The effect of lipid-lowering agents on progression of coronary artery calcification (CAC) remains unclear. We evaluated the effects of pitavastatin 2 mg/day (PIT2), pitavastatin 4 mg/day (PIT4), and PIT2 combined with eicosapentaenoic acid (PIT2+EPA) on CAC progression.Methods and Results:This prospective multicenter study in Japan included patients with an Agatston score of 1-999, hypercholesterolemia, and no evidence of cardiovascular disease. Patients were allocated into PIT2, PIT4, or PIT2+EPA groups.
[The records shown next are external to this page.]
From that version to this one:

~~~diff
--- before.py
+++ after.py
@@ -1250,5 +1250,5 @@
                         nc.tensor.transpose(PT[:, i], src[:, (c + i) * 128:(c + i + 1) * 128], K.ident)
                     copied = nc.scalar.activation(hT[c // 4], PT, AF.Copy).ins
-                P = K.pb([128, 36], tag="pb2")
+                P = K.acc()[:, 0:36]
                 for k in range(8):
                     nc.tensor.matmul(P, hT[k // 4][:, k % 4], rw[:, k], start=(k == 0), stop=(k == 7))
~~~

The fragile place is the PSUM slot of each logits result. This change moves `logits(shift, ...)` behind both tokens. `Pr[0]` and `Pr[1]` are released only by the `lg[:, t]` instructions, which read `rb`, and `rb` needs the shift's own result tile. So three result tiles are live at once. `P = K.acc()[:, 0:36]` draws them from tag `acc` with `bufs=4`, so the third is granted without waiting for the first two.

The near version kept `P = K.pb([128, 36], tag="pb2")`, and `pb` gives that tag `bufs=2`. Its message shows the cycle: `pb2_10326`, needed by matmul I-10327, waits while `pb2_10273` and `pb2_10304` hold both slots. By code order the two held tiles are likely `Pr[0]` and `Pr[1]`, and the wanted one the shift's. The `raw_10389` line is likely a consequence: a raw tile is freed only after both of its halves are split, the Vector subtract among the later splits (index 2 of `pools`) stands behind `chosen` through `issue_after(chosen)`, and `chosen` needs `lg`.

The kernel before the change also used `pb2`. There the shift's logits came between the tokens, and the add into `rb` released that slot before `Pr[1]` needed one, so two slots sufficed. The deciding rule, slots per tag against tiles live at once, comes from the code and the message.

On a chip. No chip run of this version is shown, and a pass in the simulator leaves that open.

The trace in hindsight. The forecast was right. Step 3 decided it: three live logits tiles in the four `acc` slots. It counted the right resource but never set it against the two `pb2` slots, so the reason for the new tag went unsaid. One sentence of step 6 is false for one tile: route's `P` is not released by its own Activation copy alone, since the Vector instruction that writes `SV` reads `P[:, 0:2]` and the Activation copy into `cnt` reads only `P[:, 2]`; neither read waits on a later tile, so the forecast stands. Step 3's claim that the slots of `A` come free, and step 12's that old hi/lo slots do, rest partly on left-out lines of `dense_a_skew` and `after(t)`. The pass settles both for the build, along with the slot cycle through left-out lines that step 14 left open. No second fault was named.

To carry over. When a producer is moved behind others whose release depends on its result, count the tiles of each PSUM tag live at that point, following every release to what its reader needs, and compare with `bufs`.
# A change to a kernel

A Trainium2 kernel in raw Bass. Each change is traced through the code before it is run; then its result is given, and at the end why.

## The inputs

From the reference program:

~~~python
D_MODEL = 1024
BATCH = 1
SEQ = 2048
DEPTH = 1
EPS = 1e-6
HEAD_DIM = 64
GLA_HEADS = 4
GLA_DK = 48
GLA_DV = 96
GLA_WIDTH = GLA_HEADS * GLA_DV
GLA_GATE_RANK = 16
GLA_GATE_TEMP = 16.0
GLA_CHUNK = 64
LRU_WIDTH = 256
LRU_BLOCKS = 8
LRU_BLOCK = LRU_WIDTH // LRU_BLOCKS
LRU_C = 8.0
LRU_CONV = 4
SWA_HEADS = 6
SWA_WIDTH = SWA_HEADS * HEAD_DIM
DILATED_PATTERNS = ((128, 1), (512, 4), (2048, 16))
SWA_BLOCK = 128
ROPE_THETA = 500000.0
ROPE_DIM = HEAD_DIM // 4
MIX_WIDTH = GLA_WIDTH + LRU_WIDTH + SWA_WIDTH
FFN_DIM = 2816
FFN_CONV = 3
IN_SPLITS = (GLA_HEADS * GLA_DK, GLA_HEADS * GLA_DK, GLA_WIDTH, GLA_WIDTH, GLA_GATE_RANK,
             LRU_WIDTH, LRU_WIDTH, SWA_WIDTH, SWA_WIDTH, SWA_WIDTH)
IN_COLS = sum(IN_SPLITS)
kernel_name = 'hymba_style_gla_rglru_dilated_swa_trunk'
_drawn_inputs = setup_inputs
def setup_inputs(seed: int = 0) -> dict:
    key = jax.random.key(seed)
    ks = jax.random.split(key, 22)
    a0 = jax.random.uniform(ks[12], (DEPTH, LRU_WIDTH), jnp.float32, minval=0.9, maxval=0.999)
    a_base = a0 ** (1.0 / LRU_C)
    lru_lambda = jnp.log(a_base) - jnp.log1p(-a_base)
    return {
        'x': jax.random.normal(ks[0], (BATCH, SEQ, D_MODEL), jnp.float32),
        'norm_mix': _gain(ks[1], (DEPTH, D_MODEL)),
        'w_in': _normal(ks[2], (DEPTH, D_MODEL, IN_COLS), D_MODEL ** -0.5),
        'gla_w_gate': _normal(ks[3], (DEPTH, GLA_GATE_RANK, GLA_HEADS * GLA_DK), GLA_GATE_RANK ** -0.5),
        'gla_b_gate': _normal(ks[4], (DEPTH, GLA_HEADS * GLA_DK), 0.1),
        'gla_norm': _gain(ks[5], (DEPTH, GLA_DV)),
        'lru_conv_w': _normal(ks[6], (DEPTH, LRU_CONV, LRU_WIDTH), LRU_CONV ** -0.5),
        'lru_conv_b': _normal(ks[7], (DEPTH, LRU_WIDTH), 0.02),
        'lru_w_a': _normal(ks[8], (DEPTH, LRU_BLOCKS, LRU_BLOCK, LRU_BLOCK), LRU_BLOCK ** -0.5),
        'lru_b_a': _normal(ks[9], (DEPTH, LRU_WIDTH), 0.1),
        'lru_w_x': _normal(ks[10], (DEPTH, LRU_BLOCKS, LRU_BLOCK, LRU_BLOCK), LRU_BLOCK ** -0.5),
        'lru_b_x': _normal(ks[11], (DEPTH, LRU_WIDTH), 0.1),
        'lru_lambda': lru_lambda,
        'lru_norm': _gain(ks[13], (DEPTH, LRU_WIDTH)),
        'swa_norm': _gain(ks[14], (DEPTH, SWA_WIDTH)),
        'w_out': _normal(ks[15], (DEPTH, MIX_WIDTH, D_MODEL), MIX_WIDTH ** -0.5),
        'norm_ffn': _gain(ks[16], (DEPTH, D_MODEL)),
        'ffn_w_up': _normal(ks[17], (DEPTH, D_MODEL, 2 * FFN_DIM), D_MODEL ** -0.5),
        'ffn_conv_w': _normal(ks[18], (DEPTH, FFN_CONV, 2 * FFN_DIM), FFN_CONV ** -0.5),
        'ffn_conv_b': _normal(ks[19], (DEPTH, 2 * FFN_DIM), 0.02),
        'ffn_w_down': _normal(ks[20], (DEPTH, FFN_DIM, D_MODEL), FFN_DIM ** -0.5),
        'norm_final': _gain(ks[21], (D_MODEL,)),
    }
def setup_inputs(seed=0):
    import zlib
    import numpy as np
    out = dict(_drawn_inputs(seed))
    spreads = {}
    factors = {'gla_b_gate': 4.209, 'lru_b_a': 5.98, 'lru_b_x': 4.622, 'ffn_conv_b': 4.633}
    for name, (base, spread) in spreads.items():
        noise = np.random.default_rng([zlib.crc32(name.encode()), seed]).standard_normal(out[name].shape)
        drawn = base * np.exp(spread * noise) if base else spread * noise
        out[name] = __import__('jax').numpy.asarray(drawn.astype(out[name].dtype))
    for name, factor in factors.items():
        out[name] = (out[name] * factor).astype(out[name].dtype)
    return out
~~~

The primary outcome was the annual percent change in Agatston score in all patients. In total, 156 patients who had multi-detector row computed tomography without any artifacts were included in the primary analysis. Pitavastatin did not significantly reduce the annual progression rate of the Agatston score (40%; 95% CI: 19-61%). The annual progression rate of Agatston score in the PIT2 group was not significantly different from that in the PIT4 group (34% vs. 42%, respectively; P=0.88) or the PIT2+EPA group (34% vs. 44%, respectively; P=0.80). On post-hoc analysis the baseline ratio of low- to high-density lipoprotein cholesterol was a significant predictor of non-progression of Agatston score by pitavastatin (OR, 2.17; 95% CI: 1.10-44.12; P=0.02).Pitavastatin does not attenuate progression of CAC. Intensive pitavastatin treatment and standard treatment with EPA does not reduce progression of CAC compared with standard treatment.